Target marketing concept in modern flat design style with graphs, icons and business related elements isolated on colored stylish background
Nel Content Marketing – e in generale in tutti gli ambiti del marketing digitale – si dice spesso che l’audience è un vero e proprio asset su cui fare leva per creare valore sostenibile.
In effetti tra content caos, inflazione di comunicazioni e ingorghi pubblicitari (a tal proposito, ti segnalo la sempre interessante opera di Giorgio Triani dell’Università di Parma), avere una audience di persone all’ascolto fidelizzata, stimolata e stimolante è una variabile di importanza primaria. Al pari di un buon prodotto o un customer care formidabile.
In particolare, l’esperto di Content Marketing Robert Rose – che ho avuto il piacere di avere come curatore della Prefazione del mio ultimo libro – ha fatto alcuni ragionamenti molto interessanti all’interno di un articolo sull’Audience Valuation Engine, un nuovo framework per calcolare il ROI dell’audience del Content Marketing.
Prima di continuare, rispondo a una domanda che ti saresti fatto nelle prossime righe:
Cosa è un’audience?
La definizione semplice considera l’audience un insieme di persone che si raggruppano (in senso fisico o mediato dalle tecnologie digitali) al fine di vedere o ascoltare una performance di un’entità – nel caso di questo pezzo, di un brand. Una definizione più orientata al marketing considera l’audience un asset popolato da persone che consumano il contenuto creato da una marca o un’organizzazione.
Le audience utili alla progettazione strategica di Content Marketing possono essere di due tipologie principali:
Parallelamente a tali audience, ne esistono altre due – ben più immediate nella comprensibilità: quella effettiva (actual audience) – ovvero, quella su cui stai lavorando con tutti gli sforzi di content creation e community management – e quella desiderata (anticipated / desired audience), che ti segna la direzione e il verso a cui tendere negli sforzi professionali quotidiani.
Come si legano tra loro queste prospettive di approccio all’audience? Il grafico sottostante lo indica con chiarezza.
Il più delle volte, l’audience nel Content Marketing è composta da subscribers.

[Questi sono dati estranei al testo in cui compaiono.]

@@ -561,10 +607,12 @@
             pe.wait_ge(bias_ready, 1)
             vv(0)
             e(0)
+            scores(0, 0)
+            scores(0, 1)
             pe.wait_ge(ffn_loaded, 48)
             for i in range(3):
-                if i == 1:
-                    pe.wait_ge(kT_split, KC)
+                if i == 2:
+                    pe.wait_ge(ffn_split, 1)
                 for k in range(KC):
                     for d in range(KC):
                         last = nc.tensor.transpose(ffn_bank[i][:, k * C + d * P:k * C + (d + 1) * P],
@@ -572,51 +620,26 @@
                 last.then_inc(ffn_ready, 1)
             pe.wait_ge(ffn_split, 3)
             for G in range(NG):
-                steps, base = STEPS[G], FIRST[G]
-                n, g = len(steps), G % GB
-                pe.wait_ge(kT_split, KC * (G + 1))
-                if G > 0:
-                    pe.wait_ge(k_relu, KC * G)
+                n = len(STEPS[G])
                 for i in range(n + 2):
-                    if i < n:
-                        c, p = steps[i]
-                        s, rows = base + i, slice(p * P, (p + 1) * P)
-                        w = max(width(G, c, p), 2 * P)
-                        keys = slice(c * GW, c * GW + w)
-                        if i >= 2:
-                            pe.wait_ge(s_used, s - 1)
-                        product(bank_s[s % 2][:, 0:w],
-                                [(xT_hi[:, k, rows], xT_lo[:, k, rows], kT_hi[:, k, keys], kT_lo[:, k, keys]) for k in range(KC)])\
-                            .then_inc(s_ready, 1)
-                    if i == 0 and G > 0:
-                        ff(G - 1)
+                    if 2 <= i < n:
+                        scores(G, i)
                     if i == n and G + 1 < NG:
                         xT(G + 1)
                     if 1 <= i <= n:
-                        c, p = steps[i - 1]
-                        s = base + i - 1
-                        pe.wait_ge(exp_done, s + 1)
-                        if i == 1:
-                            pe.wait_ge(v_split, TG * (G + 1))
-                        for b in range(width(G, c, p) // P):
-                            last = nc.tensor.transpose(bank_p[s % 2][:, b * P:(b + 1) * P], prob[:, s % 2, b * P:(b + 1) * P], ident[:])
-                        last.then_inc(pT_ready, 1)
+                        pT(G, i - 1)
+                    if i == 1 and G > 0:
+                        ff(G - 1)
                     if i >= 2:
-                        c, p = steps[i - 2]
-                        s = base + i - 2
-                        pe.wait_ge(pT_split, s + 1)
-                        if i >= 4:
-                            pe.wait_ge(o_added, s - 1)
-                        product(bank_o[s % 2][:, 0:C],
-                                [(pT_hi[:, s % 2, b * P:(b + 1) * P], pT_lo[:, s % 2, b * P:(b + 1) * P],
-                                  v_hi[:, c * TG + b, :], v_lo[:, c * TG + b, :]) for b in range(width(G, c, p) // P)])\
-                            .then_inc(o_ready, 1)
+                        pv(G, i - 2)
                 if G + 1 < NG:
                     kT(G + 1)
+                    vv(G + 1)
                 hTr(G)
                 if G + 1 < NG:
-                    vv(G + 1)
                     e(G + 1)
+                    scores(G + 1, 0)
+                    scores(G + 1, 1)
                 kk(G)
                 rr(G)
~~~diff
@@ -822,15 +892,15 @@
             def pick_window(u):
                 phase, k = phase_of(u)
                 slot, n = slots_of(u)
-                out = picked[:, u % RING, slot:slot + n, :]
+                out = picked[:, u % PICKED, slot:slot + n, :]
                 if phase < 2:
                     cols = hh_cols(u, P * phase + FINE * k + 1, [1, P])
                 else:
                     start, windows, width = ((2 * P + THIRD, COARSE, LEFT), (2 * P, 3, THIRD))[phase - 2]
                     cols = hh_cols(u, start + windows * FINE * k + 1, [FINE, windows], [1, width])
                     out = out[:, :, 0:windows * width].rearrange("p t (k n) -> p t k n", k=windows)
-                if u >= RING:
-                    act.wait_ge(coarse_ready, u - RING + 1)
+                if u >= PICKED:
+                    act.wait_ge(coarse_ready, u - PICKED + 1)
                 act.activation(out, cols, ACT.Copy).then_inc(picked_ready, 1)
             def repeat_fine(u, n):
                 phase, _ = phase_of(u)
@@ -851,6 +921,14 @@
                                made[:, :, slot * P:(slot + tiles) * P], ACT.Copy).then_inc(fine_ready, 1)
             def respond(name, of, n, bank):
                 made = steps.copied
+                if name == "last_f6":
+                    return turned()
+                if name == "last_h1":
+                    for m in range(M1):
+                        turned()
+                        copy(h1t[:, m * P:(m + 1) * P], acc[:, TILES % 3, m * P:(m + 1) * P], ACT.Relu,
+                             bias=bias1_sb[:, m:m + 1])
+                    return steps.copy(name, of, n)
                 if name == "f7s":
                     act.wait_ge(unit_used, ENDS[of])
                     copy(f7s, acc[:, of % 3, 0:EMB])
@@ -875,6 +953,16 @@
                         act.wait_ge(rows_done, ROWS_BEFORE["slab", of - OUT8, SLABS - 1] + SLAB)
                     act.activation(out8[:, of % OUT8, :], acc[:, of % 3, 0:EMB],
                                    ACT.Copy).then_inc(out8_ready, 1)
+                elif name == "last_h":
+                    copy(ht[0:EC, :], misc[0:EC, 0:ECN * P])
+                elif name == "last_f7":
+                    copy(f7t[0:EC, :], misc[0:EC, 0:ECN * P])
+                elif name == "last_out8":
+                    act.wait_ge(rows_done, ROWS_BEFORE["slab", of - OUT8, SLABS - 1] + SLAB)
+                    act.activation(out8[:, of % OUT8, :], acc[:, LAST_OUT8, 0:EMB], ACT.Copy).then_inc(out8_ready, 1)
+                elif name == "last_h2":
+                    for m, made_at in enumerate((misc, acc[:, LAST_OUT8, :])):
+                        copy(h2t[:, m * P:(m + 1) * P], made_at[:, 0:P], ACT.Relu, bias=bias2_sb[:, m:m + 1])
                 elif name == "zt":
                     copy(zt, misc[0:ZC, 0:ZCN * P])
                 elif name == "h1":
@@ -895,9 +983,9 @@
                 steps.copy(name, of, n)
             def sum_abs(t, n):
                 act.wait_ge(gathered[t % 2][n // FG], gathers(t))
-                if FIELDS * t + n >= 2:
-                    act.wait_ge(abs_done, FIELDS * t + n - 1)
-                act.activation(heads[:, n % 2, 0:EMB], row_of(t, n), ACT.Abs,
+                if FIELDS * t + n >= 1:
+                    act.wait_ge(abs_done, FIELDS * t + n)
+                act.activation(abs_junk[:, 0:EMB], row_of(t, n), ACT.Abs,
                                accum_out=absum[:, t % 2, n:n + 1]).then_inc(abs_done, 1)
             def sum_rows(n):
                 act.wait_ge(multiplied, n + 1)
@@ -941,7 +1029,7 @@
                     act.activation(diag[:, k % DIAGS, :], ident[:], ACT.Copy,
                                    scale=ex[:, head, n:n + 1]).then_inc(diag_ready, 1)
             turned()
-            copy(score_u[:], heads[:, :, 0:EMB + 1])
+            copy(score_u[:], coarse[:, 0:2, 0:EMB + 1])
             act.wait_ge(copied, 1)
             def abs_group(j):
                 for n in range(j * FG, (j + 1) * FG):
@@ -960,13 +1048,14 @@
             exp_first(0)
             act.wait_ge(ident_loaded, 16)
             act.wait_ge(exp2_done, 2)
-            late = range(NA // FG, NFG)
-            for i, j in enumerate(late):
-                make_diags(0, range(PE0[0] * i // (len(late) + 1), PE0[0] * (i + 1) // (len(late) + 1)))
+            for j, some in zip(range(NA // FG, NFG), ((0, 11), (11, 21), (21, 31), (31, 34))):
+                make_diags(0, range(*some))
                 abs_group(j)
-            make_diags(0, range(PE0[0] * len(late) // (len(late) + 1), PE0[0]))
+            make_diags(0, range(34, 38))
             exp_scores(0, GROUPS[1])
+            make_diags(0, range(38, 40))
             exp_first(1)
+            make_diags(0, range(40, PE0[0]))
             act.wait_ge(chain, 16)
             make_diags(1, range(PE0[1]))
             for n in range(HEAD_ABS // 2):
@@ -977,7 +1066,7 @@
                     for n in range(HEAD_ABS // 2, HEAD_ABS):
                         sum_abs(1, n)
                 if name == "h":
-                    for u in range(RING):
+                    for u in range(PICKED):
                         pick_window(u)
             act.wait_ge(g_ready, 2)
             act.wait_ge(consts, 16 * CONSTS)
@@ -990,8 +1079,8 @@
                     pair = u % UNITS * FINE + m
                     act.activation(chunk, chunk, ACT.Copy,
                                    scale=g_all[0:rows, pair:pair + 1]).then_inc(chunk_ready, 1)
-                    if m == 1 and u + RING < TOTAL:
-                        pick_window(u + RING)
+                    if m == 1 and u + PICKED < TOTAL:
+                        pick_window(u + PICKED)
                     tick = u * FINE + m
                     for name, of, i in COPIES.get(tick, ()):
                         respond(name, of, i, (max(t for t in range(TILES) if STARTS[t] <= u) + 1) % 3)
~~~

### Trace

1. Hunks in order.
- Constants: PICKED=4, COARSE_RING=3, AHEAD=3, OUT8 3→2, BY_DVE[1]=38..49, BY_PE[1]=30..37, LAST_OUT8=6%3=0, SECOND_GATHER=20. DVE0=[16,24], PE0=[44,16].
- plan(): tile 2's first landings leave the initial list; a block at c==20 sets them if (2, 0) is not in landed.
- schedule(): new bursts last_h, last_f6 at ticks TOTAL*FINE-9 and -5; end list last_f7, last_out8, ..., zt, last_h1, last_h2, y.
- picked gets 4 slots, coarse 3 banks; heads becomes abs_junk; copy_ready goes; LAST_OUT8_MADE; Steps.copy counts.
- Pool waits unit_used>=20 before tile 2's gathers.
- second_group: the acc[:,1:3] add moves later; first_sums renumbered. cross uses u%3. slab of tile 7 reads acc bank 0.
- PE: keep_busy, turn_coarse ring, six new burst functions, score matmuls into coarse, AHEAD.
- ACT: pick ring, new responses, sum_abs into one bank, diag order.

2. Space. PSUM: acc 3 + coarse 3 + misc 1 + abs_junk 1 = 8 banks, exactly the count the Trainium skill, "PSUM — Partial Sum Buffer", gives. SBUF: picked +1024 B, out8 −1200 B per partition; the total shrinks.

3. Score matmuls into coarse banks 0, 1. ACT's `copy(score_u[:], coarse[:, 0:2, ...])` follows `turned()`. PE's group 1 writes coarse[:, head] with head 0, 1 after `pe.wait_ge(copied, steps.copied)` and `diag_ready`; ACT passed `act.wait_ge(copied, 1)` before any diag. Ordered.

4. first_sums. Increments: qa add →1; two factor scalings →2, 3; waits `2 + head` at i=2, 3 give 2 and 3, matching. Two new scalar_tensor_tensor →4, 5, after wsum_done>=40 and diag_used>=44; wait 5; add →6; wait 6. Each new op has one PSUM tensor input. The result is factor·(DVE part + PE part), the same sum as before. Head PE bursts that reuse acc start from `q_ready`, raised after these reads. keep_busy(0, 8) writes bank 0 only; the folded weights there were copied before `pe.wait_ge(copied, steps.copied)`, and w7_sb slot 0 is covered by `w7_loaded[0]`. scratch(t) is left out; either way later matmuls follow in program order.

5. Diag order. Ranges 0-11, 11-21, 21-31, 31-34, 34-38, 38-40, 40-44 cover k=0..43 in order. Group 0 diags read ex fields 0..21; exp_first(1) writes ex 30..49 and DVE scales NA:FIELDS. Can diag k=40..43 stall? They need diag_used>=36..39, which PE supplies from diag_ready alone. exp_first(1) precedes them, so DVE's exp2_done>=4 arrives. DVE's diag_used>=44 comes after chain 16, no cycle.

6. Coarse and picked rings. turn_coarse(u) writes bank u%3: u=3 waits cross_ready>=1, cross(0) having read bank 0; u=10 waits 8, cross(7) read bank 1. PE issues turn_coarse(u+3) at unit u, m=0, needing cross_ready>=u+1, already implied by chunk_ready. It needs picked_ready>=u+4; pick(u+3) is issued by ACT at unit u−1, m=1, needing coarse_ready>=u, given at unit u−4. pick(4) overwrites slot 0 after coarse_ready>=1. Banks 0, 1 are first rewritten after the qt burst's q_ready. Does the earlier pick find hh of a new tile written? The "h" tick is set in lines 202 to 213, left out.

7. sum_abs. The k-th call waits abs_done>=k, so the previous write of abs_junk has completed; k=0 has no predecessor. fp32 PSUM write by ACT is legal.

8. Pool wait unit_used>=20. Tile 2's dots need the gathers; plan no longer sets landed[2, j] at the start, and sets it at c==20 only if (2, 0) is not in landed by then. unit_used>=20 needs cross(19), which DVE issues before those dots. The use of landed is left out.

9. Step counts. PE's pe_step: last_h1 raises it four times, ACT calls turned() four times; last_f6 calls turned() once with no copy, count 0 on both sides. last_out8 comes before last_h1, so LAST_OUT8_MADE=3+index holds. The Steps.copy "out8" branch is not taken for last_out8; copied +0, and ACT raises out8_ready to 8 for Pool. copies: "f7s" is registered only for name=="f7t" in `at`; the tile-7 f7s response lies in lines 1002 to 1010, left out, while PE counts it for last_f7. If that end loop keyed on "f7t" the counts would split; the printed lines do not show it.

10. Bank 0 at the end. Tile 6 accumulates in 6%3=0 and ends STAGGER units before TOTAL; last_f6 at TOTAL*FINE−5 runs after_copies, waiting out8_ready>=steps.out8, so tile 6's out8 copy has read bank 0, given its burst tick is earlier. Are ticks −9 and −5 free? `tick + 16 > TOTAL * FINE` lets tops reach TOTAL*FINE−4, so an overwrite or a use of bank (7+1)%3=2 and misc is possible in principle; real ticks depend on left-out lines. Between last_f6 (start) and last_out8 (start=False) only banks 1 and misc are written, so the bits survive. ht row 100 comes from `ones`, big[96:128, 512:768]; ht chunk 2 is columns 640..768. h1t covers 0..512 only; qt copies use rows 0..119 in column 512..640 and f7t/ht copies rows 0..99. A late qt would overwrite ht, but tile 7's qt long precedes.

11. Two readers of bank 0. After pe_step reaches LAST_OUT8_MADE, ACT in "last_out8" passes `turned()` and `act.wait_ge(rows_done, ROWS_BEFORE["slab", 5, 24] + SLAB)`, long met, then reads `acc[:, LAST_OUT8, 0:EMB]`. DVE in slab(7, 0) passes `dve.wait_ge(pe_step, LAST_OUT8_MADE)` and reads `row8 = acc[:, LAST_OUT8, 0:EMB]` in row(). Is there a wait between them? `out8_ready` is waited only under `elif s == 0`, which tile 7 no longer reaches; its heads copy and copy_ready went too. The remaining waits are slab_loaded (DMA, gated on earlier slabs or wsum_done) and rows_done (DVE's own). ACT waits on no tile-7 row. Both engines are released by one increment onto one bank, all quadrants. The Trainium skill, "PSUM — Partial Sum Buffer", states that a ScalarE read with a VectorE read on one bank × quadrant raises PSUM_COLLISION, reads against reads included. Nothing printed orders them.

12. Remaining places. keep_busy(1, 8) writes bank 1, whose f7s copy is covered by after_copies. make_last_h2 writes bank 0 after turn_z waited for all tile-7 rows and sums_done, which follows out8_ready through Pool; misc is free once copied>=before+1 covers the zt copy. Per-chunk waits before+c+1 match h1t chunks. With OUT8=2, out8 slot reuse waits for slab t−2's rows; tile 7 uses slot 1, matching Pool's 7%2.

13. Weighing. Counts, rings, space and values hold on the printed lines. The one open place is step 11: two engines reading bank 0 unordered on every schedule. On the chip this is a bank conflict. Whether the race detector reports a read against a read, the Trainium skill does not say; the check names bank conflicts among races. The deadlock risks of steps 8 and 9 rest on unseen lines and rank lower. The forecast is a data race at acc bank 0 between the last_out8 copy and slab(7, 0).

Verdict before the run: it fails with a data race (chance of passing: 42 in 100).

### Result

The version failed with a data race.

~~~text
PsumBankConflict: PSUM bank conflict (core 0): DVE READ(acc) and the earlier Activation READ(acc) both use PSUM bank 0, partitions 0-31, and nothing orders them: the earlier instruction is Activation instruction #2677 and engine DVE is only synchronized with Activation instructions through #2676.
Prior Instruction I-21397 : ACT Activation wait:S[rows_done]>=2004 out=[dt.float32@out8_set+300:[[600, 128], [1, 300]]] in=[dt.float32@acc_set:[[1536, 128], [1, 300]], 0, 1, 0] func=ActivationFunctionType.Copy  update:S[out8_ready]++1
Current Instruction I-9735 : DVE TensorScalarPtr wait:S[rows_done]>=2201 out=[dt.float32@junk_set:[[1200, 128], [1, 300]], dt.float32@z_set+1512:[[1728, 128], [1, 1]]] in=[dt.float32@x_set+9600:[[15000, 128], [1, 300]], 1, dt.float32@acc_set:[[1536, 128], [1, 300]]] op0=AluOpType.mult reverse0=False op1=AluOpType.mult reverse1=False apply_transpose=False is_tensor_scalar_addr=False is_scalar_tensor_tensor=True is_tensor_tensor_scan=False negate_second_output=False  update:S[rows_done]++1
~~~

Non sto parlando solo di persone che si iscrivono alla newsletter del brand, ci mancherebbe: al contrario, penso a tutti gli individui che decidono in prima persona di fare parte del mondo di marca, iscrivendosi a qualsiasi suo asset di comunicazione. Il magazine online, per esempio. O la mailing list. Oppure, ancora, ebook e white paper dedicati a specifici servizi / prodotti.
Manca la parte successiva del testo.